##### MATERIAL SUPPLIED

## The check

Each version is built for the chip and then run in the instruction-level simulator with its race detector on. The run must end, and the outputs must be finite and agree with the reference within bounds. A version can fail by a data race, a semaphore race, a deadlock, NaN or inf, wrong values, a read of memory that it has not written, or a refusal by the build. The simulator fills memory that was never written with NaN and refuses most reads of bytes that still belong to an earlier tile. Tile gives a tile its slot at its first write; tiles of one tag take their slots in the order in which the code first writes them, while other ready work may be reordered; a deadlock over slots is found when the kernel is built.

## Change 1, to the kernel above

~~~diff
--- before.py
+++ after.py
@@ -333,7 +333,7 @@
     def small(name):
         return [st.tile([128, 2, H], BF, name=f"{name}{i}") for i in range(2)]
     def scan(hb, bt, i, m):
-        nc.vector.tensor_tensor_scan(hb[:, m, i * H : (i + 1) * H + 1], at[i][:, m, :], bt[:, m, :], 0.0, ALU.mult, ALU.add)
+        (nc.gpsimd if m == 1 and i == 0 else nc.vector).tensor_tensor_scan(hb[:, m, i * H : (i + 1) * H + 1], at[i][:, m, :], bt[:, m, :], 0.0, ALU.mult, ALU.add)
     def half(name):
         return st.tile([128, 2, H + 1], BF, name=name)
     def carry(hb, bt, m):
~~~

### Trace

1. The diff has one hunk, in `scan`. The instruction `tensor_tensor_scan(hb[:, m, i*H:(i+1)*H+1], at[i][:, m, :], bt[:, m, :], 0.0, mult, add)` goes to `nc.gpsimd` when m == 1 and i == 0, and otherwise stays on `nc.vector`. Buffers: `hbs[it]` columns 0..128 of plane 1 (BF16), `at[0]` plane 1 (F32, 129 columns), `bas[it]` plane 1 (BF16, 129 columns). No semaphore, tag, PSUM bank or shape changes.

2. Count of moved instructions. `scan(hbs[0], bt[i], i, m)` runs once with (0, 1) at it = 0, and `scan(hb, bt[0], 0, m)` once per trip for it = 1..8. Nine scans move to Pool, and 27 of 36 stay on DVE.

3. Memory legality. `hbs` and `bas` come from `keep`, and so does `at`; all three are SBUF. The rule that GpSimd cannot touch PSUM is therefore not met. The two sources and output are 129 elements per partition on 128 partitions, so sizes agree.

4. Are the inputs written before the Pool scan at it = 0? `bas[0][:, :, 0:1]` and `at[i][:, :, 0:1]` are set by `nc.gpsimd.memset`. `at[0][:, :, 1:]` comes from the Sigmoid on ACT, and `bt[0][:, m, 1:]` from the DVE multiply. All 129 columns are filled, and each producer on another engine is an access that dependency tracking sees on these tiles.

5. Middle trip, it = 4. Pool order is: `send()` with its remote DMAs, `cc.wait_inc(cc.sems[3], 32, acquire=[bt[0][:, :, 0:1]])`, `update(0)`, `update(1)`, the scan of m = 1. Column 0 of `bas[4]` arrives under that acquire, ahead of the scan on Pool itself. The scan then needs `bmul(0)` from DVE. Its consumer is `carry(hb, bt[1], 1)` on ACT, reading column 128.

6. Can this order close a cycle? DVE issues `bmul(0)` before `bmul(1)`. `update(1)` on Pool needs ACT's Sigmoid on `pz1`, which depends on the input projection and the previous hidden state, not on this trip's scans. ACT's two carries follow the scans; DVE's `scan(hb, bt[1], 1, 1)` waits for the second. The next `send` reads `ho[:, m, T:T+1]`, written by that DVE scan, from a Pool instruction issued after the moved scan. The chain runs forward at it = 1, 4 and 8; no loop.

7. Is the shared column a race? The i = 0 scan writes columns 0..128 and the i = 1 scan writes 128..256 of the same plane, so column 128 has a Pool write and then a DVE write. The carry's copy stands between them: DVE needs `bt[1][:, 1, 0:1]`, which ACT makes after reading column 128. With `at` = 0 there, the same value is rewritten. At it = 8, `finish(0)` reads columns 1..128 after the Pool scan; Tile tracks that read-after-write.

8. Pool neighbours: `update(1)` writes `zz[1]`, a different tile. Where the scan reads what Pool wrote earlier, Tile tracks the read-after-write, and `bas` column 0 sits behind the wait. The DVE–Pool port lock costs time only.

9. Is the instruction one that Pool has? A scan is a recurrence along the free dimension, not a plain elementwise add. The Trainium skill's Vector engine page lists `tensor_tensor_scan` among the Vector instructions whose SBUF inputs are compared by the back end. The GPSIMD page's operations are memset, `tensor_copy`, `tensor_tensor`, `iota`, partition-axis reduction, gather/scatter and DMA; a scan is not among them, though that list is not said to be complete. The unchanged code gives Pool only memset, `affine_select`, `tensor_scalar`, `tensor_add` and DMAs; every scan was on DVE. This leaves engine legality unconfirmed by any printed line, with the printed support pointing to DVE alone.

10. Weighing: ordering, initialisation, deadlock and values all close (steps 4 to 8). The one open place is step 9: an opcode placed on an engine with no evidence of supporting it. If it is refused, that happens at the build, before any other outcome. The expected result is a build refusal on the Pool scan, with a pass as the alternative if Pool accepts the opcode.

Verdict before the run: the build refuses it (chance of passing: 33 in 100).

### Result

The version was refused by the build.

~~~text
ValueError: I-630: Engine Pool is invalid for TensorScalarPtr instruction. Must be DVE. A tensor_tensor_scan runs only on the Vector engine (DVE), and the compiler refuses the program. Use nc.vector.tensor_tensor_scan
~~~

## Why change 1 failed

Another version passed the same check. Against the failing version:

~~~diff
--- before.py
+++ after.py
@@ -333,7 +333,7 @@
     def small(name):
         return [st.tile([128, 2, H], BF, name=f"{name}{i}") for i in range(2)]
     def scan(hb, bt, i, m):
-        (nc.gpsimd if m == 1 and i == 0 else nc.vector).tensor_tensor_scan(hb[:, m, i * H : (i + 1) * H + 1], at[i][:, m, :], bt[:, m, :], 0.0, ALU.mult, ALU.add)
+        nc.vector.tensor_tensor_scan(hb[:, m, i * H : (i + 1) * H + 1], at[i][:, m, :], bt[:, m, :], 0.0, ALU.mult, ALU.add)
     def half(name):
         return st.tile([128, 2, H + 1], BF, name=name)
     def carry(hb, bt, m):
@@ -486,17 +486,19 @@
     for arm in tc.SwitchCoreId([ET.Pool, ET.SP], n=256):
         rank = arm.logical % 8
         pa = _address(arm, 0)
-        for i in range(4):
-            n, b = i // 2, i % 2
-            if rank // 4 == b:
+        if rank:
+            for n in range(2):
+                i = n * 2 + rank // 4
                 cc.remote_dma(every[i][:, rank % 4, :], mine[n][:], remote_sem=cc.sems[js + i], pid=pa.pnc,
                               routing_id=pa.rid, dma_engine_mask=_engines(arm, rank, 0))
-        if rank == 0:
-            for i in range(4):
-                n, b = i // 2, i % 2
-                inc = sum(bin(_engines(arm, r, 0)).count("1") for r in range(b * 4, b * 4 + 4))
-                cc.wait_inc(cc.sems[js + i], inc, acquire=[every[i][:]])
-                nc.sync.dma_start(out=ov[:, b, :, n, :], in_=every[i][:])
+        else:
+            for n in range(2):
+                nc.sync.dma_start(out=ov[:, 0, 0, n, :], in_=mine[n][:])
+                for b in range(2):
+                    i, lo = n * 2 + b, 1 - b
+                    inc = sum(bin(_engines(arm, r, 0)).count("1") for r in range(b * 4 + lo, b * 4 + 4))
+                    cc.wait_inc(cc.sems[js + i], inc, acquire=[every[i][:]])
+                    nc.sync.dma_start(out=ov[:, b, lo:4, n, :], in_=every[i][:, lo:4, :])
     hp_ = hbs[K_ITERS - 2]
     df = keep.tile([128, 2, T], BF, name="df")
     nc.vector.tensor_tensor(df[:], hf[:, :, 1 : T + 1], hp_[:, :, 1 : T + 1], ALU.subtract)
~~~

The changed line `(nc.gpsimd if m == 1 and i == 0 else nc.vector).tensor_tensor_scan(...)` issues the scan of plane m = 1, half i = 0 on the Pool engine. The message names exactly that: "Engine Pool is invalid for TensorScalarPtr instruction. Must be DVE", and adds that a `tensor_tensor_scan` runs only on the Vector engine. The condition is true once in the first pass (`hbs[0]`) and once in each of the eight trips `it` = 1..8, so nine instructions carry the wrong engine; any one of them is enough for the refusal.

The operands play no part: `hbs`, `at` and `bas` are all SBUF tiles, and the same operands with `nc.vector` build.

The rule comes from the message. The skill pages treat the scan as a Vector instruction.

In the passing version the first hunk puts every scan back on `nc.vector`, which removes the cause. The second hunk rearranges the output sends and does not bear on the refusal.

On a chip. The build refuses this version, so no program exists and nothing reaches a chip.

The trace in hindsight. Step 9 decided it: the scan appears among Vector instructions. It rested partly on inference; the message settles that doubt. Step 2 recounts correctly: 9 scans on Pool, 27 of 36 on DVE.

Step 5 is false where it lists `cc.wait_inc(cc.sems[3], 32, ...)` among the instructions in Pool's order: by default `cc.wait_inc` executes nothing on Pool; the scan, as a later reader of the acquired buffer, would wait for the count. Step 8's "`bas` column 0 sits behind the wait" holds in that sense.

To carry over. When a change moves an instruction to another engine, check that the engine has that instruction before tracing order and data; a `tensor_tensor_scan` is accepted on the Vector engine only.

##########

- [YOUR TASK]: What the answer needs is every line from the data above with "same" in it.

- [TASK RESPONSE]:
7. Is the shared column a race? The i = 0 scan writes columns 0..128 and the i = 1 scan writes 128..256 of the same plane, so column 128 has a Pool write and then a DVE write. The carry's copy stands between them: DVE needs `bt[1][:, 1, 0:1]`, which ACT makes after reading column 128. With `at` = 0 there, the same value is rewritten. At it = 8, `finish(0)` reads columns 1..128 after the Pool scan; Tile tracks that read-after-write.
Another version passed the same check. Against the failing version:
The operands play no part: `hbs`, `at` and `bas` are all SBUF tiles, and the same operands with `nc.vector` build.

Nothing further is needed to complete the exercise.